E tra queste, la tragica novella dei due amanti divisi dalla rivalità intercorrente tra le loro rispettive famiglie d’appartenenza. Si tratta del cavaliere iracondo Vesuvio e della fanciulla pia di nome Capri:
“Vi si parla di un nobile signore, appartenente ad uno dei primi seggi della città, e che s’innamorò perdutamente di una fanciulla di casa nemica; era il cavaliere di carattere violento, di temperamento focoso, pronto al risentimento ed all’ira. Pure, per ottenere la donna che amava, sarebbe diventato umile come un poverello cui manca il pane.
Ma l’amore dei due giovani, anziché diminuire e lenire le collere di parte, valse a rinfocolarle… fu deciso imbarcare la fanciulla sopra una feluca e mandarla in estranea contrada.

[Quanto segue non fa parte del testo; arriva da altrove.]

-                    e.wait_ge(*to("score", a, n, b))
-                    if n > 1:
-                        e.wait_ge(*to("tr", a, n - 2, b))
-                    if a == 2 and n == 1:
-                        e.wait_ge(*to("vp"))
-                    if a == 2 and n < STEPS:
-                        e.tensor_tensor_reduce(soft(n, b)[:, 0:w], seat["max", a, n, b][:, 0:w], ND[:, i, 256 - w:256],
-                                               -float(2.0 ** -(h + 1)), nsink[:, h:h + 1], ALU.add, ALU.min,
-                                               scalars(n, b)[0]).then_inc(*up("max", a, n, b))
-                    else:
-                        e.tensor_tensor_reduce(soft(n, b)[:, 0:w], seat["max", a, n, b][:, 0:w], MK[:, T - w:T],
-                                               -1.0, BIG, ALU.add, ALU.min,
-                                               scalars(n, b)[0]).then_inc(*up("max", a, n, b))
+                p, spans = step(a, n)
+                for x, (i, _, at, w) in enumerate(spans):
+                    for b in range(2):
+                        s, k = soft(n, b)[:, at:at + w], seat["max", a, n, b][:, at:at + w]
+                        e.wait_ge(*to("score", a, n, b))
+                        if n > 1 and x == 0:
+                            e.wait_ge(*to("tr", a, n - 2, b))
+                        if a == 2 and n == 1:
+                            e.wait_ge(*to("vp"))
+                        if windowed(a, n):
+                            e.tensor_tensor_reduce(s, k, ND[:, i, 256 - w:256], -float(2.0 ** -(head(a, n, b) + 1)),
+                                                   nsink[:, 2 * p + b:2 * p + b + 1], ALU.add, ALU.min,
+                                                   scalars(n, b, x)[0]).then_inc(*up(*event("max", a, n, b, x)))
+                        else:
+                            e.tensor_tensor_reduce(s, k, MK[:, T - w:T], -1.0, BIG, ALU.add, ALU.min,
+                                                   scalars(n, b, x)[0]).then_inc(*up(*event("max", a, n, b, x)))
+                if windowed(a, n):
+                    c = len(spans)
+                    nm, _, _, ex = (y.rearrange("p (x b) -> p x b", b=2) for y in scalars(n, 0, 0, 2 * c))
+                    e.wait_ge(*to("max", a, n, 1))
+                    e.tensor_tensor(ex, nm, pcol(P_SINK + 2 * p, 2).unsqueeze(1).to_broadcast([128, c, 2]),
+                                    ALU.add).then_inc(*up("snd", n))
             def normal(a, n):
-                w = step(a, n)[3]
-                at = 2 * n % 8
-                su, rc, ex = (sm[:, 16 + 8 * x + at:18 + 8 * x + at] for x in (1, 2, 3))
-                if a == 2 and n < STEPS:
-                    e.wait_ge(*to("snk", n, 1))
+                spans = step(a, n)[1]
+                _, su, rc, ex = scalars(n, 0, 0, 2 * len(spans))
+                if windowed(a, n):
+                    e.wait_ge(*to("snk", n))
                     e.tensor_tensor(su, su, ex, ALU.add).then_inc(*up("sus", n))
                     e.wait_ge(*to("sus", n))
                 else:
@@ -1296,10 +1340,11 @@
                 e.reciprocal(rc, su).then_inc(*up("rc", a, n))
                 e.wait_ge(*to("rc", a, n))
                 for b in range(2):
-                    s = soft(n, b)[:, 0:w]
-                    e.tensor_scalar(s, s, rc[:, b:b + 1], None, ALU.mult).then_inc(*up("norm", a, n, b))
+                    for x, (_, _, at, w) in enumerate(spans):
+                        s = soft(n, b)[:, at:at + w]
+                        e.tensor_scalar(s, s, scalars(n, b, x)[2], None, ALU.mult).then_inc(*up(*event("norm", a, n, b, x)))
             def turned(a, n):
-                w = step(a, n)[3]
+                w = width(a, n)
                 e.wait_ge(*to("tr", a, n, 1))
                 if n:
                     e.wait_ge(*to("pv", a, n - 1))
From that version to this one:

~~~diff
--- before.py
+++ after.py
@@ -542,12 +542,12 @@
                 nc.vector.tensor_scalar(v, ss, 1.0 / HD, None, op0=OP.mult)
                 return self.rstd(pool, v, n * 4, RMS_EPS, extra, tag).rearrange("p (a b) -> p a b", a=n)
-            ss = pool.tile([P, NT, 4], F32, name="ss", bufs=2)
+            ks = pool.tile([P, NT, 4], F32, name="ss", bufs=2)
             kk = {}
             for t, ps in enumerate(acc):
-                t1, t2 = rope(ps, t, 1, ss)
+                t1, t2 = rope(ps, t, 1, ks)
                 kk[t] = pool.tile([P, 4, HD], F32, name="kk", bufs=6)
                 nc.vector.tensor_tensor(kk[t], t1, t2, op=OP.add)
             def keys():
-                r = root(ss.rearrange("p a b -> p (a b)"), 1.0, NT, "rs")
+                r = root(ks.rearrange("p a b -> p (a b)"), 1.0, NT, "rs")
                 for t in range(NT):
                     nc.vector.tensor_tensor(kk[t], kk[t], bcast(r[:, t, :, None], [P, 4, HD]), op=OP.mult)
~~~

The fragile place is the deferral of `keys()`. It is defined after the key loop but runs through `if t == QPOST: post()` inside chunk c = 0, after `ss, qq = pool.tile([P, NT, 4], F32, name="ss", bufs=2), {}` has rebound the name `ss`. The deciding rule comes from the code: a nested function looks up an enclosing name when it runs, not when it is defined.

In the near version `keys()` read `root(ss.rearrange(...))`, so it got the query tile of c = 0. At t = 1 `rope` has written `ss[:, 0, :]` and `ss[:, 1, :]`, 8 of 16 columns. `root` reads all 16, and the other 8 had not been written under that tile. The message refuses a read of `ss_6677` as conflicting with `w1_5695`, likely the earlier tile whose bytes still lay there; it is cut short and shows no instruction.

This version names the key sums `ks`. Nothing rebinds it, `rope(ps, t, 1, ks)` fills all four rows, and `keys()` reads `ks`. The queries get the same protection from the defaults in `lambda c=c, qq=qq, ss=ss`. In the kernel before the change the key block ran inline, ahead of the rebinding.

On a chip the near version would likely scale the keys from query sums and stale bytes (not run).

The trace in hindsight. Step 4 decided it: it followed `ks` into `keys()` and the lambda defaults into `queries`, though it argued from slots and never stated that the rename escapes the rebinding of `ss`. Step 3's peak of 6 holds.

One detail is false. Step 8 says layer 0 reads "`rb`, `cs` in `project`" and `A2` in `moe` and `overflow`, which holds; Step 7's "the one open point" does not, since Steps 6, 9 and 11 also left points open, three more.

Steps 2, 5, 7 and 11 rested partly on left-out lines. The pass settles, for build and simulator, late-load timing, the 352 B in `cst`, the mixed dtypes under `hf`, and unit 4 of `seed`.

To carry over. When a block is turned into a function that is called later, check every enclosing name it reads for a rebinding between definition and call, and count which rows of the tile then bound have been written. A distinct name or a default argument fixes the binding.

Ma essa che si sentiva strappar l’anima, allontanandosi dal suo bene, come fu fuori del porto, inginocchiatasi e pronunciata una breve preghiera, si slanciò nell’onde, donde uscì isola azzurra e verdeggiante.
Ma non si chetava l’amore nel cuore del nobile Vesuvio, quale era il nome del cavaliere e la collera gli bolliva in corpo: quando seppe della nuova crudele, cominciò a gittar caldi sospiri e lagrime di fuoco, segno della interna passione che lo agitava; e tanto si gonfiò che divenne un monte nelle cui viscere arde un fuoco eterno d’amore. Così egli è dirimpetto alla sua bella Capri e non può raggiungerla e freme d’amore e lampeggia e s’incorona di fumo e il fuoco trabocca in lava corruscante…”.
L’etimologia del nome
Ma da dove deriva il nome Vesuvio?
In genere tutti i vulcani vengono nominati con termini che significano fuoco: l’Etna deriva, ad esempio, dall’indoeuropeo “idh” che significa “ardere”. Secondo quanto raccolto e studiato da Astrid Filangieri, anche Vesuvio deriverebbe da “fuoco”, quale derivazione dalla radice “vasu“, “fuoco”, per l’appunto.
Differente la posizione di Landino e Mascinelli, due studiosi che associano il nome alla parole latina “vescia”, che significava scintilla o favilla.
Qualunque sia l’etimologia di questo nome così famoso nel mondo, la prima fonte in cui si rinviene la parola “Vesevo” è il 2° libro delle Georgiche di Virgilio. Ed il medesimo termine sarà poi ripreso ne “La Ginestra” di Leopardi.
E infine Vesbio sarebbe l’origine per alcuni studiosi, il condottiero dei Pelasgi, un popolo marino che governava il nostro territorio molto prima dei Greci.
Infine, teorie più creative lo collegano a termini come “Maeulus” (“Beffardo”), e “Maevius” (“Mordace”).
Ad ogni modo, storia, leggende e miti del Vesuvio hanno sempre incantato il mondo intero. Specialmente per coloro che sono napoletani, essere a conoscenza della sequenza degli eventi, conoscere quanto accaduto in concomitanza delle diverse eruzioni che nel corso dei secoli si sono susseguite per poi scoprire ed acquisire nuovi elementi… è un po’ come risalire all’albero genealogico della propria famiglia, nutrendo quel singolare rapporto uomo-vulcano che non solo è unico al mondo, ma che un po’ ogni napoletano ha sempre vissuto sulla propria pelle, pur non sapendolo o non avendolo mai e razionalmente oggettivizzato.
Qualsivoglia origine abbia il nome Vesuvio, questo vulcano ed il suo nome sono parte indelebile ed imprescindibile del DNA di Napoli.
E di coloro che vi sono nati.
Riferimento, elemento distintivo, prodigio della natura ed elemento ondivago tra pericolo e senso di protezione, è codice identitario di Partenope, un vessillo che accomuna tutti i napoletani e dona loro quell’elemento magnifico della natura che li unisce.